With the rise of remote teams and global organizations, traditional methods of communication are evolving. While the need for phone calls and meetings remains constant, there’s a growing preference for asynchronous communication methods. 

These communication styles, which don’t demand immediate responses, are quietly becoming the norm for many of us, whether we recognize it or not.

The time lag between sending the initial communication and receiving a reply could be seconds to several days or months later.

Even if individuals are in the same building, asynchronous communication can help teams stay more focused and remove distractions throughout the day. It’s commonly adopted by hybrid or remote teams operating across various locations and time zones.
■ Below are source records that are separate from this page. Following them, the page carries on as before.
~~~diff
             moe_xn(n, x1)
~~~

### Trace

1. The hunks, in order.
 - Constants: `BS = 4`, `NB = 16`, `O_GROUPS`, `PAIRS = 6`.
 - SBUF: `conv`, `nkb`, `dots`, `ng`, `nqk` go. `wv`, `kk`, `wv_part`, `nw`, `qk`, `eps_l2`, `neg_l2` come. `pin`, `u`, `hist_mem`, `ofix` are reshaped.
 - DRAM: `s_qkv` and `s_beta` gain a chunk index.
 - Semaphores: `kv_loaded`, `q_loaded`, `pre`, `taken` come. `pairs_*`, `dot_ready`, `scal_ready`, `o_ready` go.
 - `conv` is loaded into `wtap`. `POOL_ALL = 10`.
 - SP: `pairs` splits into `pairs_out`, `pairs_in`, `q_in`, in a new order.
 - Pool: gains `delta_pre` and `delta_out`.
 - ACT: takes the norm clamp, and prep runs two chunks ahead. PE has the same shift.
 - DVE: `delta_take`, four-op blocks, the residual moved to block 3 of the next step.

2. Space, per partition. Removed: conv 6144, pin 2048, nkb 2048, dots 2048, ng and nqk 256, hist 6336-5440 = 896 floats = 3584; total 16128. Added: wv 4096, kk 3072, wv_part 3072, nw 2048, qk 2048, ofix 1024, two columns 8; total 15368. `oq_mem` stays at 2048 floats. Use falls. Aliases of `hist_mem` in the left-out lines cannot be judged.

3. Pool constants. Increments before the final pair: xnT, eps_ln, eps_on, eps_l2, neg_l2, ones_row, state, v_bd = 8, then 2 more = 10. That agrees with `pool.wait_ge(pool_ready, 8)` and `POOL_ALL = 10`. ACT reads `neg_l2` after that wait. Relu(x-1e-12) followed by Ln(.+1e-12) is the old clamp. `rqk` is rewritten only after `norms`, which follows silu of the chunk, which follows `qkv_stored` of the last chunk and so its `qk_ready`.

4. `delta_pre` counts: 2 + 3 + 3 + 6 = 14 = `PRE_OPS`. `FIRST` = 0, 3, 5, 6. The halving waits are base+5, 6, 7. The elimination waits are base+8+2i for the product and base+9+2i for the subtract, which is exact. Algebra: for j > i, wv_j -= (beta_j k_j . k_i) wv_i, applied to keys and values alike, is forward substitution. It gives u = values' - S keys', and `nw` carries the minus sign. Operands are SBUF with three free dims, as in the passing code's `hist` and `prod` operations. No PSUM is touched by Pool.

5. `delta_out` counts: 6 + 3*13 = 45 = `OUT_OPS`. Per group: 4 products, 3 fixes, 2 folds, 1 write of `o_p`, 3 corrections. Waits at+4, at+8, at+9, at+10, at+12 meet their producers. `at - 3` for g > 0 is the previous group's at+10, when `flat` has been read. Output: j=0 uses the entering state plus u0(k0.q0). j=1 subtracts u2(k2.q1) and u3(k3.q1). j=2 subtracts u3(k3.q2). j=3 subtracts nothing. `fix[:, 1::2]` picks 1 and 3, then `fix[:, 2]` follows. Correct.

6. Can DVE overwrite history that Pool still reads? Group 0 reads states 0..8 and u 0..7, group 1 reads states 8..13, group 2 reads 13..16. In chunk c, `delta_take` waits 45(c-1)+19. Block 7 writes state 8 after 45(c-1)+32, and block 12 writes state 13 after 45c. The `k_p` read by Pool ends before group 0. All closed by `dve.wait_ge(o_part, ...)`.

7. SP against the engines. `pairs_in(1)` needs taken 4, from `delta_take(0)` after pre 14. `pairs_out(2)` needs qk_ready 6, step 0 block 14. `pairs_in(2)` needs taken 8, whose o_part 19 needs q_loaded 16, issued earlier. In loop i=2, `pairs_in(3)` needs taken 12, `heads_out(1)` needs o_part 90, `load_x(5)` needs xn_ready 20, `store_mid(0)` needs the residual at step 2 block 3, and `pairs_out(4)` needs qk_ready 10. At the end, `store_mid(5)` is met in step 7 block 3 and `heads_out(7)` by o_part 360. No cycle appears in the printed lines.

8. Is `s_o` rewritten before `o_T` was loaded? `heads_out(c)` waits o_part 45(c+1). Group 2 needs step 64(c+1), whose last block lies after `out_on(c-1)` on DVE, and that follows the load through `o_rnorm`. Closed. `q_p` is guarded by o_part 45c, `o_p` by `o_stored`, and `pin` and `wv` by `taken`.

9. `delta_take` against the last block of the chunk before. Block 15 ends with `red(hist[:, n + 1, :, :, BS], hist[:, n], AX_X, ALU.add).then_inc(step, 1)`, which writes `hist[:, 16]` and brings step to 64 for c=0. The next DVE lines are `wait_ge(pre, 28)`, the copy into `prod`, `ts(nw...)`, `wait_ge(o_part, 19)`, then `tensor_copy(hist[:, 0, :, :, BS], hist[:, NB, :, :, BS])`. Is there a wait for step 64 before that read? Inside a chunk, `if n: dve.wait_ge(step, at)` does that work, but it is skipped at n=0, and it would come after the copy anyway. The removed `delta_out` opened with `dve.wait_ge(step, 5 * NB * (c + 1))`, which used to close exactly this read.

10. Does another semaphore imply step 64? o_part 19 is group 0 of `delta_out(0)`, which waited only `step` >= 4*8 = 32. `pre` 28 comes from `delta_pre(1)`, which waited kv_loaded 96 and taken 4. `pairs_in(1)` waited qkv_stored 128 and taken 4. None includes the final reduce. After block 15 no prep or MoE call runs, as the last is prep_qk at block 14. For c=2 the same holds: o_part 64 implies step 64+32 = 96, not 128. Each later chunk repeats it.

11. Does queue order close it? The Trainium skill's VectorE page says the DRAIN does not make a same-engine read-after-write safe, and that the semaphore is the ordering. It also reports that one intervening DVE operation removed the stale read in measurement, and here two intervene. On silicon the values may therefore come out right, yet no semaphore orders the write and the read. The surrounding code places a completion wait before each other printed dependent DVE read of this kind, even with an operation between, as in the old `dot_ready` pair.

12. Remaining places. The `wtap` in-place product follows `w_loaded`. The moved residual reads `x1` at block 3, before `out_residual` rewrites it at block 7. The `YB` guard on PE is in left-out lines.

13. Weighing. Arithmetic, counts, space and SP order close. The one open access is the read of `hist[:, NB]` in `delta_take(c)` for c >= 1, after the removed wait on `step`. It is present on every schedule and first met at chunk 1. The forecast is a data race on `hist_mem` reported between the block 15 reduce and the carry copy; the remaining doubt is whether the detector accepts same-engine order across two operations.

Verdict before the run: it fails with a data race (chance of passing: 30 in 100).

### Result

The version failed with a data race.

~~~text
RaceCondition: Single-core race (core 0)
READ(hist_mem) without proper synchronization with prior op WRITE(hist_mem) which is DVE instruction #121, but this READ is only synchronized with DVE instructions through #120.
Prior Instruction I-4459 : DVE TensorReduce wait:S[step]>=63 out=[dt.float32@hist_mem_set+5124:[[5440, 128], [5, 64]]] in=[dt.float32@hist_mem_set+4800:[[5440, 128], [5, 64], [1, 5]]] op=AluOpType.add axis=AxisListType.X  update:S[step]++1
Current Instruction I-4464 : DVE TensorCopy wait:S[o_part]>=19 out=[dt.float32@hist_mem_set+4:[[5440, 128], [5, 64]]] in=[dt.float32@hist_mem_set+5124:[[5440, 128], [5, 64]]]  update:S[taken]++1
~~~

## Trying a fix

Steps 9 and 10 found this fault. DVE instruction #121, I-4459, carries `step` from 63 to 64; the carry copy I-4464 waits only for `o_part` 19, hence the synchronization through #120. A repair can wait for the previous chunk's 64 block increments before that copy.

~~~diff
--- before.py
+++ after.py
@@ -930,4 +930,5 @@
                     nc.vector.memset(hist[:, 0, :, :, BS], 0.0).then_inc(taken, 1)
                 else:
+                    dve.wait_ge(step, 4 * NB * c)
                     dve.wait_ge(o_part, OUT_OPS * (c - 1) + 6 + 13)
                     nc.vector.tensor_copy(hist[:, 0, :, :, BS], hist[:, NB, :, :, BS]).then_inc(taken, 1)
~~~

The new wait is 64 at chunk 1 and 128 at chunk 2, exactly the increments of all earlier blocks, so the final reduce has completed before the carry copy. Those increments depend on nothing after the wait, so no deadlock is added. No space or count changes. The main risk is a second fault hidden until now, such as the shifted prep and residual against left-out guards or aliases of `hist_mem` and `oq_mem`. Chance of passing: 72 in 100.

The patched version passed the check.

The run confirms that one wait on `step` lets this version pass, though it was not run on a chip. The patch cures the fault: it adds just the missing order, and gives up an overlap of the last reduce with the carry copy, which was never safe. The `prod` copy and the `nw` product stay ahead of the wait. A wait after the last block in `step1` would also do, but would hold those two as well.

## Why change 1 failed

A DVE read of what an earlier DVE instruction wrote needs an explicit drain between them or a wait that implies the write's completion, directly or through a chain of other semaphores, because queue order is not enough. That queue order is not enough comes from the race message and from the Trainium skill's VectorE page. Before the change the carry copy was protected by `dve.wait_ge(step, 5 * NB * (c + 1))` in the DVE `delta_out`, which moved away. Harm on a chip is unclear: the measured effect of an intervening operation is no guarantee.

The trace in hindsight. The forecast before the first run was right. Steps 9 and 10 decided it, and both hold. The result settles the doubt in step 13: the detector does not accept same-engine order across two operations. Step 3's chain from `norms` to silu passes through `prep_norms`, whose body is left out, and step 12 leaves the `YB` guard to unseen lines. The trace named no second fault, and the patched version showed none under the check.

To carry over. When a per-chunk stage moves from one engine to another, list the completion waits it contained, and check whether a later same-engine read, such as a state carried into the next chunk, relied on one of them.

Email, a form of asynchronous communication, is popular in nearly every industry. However, others may use more sophisticated technology like message queue (MQ) software to prioritize and store messages after replies are sent.

Synchronous vs. asynchronous communication

Where asynchronous communication doesn’t depend on an immediate, real-time response, synchronous communication does the opposite. This is where instant replies are necessary, and in many cases, face-to-face interactions are required. 

Synchronous communication typically takes place through phone calls, and in-person or virtual meetings, where all participants are expected to respond in real-time. Alternatively, asynchronous communication examples include email, texting, or recorded video.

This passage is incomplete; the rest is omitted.